> _DATASET CONTENT_:
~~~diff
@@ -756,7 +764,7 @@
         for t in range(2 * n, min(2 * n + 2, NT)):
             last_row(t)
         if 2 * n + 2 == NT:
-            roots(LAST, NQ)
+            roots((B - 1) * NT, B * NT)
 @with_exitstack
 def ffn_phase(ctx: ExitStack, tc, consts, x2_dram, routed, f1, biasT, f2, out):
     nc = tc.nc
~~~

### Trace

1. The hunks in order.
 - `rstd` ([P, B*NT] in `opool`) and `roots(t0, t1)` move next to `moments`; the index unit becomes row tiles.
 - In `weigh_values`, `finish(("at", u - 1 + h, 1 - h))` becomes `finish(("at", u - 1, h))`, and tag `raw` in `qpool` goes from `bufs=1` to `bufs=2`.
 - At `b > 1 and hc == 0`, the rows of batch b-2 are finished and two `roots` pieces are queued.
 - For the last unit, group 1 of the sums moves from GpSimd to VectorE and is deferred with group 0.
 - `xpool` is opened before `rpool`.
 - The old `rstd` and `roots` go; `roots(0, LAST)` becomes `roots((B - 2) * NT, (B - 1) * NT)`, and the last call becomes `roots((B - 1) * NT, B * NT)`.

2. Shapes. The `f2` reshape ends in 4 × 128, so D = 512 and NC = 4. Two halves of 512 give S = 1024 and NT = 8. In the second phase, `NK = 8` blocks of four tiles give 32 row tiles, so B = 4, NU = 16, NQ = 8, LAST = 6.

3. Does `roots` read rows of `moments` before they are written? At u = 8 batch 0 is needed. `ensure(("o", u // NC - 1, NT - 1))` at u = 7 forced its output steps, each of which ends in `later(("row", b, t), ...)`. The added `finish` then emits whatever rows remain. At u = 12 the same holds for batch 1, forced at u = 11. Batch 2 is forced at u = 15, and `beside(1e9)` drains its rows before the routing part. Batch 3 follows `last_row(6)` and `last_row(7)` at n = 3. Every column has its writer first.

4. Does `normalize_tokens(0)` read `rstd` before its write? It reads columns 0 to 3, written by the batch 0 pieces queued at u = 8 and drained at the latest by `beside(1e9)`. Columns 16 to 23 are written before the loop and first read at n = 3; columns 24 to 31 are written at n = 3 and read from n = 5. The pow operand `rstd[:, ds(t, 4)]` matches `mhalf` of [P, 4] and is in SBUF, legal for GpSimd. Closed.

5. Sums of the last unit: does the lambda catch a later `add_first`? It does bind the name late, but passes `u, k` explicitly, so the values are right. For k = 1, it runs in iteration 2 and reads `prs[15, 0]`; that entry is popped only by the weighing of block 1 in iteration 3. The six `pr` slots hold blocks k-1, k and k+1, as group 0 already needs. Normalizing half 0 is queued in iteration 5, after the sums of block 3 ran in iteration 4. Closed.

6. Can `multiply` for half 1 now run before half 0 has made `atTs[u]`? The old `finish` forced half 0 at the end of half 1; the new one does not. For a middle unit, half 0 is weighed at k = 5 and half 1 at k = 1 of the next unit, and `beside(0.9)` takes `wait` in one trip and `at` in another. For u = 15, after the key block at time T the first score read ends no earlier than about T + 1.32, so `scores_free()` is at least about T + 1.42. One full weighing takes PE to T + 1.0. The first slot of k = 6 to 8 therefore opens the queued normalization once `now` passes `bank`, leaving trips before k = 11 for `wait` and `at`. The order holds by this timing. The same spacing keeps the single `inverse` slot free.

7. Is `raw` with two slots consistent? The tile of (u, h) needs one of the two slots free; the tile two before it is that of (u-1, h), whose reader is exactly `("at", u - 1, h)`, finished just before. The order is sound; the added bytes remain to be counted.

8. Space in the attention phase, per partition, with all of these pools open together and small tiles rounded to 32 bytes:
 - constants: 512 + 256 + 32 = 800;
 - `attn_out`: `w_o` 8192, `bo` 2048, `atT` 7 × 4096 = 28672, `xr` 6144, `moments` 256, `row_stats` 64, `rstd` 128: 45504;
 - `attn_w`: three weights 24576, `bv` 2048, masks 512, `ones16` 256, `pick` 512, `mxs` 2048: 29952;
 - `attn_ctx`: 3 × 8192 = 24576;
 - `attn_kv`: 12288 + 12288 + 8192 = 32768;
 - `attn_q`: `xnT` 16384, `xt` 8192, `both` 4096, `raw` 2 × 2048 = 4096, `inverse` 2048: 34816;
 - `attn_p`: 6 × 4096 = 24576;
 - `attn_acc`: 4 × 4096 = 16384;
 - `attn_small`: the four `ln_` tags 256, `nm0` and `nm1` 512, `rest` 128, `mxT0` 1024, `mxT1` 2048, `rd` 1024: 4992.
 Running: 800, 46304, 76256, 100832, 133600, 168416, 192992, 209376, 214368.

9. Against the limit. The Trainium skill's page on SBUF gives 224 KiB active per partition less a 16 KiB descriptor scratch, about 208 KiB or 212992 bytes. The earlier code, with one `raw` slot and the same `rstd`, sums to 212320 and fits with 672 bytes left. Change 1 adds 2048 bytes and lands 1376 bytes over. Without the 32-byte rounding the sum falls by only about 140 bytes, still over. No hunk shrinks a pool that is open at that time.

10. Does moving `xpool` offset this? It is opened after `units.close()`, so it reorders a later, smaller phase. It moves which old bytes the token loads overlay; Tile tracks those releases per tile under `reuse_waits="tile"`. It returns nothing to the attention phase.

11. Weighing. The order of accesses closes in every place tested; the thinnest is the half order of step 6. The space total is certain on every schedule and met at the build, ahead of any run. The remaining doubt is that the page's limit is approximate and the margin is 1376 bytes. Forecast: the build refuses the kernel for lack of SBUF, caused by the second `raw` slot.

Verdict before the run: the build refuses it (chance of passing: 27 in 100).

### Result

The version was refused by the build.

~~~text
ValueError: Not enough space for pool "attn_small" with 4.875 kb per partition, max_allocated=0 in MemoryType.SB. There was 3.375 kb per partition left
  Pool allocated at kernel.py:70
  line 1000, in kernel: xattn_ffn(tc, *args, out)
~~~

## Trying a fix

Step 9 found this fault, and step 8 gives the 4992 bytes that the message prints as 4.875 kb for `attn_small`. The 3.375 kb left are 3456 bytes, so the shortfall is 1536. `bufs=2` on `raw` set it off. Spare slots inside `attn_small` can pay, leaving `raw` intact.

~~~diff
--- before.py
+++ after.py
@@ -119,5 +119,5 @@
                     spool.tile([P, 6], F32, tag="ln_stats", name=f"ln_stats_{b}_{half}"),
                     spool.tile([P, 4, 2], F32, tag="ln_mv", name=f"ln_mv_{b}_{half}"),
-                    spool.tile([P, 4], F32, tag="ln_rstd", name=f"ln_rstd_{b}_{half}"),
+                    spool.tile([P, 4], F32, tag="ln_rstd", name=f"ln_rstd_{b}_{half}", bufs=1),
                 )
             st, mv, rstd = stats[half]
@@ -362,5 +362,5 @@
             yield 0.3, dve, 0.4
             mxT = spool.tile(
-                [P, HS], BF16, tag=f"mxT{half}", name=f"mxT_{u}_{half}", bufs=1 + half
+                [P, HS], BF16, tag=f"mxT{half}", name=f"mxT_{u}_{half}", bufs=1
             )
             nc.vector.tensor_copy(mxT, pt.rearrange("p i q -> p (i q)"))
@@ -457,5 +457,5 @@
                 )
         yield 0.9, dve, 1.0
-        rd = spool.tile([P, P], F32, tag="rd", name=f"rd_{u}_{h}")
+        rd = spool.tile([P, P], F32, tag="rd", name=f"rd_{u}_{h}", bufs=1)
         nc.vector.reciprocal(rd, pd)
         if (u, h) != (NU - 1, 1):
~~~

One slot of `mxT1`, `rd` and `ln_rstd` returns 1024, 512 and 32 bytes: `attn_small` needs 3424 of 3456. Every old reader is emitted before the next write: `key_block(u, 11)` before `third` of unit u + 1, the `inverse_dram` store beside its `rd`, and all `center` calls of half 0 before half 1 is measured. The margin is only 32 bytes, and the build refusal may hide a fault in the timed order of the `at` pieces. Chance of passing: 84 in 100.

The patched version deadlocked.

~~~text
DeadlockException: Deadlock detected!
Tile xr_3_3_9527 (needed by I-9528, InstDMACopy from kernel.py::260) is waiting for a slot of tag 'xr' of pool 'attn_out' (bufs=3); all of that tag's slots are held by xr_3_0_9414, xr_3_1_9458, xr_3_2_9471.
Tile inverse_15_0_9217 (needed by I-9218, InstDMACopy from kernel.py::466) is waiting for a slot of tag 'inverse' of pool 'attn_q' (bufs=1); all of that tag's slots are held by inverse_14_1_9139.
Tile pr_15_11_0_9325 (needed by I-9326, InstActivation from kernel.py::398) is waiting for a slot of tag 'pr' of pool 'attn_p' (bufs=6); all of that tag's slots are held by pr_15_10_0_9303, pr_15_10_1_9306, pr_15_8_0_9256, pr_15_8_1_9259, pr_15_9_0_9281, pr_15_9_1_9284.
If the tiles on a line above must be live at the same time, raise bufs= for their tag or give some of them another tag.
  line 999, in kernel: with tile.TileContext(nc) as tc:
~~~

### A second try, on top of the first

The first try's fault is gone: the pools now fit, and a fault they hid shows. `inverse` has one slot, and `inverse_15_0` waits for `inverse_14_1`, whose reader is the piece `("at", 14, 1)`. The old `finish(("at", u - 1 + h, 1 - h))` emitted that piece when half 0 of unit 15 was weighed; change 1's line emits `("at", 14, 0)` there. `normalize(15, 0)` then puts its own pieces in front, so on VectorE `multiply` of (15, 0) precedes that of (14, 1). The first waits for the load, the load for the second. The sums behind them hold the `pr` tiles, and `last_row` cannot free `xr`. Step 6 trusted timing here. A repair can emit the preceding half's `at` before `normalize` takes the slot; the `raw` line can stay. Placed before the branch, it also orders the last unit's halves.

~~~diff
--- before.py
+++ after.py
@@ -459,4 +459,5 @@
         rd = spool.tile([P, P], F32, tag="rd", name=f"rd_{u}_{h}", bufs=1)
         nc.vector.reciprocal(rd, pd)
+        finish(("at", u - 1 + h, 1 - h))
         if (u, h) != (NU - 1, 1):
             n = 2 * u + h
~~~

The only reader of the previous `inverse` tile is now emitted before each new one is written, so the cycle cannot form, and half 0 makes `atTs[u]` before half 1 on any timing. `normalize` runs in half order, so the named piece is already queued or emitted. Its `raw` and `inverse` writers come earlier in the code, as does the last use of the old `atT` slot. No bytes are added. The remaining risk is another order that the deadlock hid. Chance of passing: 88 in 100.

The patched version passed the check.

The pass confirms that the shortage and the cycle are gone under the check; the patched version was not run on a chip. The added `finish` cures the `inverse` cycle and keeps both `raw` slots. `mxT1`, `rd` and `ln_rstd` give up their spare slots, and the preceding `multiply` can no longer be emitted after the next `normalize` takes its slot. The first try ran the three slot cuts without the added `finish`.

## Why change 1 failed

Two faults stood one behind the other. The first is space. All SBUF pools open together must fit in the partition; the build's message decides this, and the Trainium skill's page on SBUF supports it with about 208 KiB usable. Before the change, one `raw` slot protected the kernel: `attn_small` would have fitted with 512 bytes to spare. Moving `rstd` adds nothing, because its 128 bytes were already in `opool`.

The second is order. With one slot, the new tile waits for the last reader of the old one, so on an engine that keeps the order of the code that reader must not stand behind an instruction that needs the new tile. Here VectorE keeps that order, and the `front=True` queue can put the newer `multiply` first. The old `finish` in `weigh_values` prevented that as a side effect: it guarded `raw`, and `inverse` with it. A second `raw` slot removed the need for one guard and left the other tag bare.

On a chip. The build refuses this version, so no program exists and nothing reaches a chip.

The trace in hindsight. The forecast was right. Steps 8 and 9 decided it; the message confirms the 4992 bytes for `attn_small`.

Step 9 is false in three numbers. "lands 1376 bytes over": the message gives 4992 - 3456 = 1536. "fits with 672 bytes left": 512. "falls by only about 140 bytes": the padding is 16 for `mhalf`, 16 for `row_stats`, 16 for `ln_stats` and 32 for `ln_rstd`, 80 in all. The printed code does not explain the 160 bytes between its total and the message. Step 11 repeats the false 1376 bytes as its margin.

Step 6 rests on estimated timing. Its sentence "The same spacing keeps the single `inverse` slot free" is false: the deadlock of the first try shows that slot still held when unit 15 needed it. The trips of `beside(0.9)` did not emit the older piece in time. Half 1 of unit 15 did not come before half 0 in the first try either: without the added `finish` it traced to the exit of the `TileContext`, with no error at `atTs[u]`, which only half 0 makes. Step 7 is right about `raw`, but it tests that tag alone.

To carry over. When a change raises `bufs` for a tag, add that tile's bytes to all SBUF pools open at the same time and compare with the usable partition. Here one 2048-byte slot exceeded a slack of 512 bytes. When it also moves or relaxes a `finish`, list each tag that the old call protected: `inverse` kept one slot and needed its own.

> _PROBLEM DETAILS_:
Look above for the line with "4096 = 16384;" and the line with "192992, 209376, 214368.", and reproduce exactly those two lines plus every line between, nothing more.

> _SOLUTION TO THE PROBLEM_:
 - `attn_acc`: 4 × 4096 = 16384;
 - `attn_small`: the four `ln_` tags 256, `nm0` and `nm1` 512, `rest` 128, `mxT0` 1024, `mxT1` 2048, `rd` 1024: 4992.
 Running: 800, 46304, 76256, 100832, 133600, 168416, 192992, 209376, 214368.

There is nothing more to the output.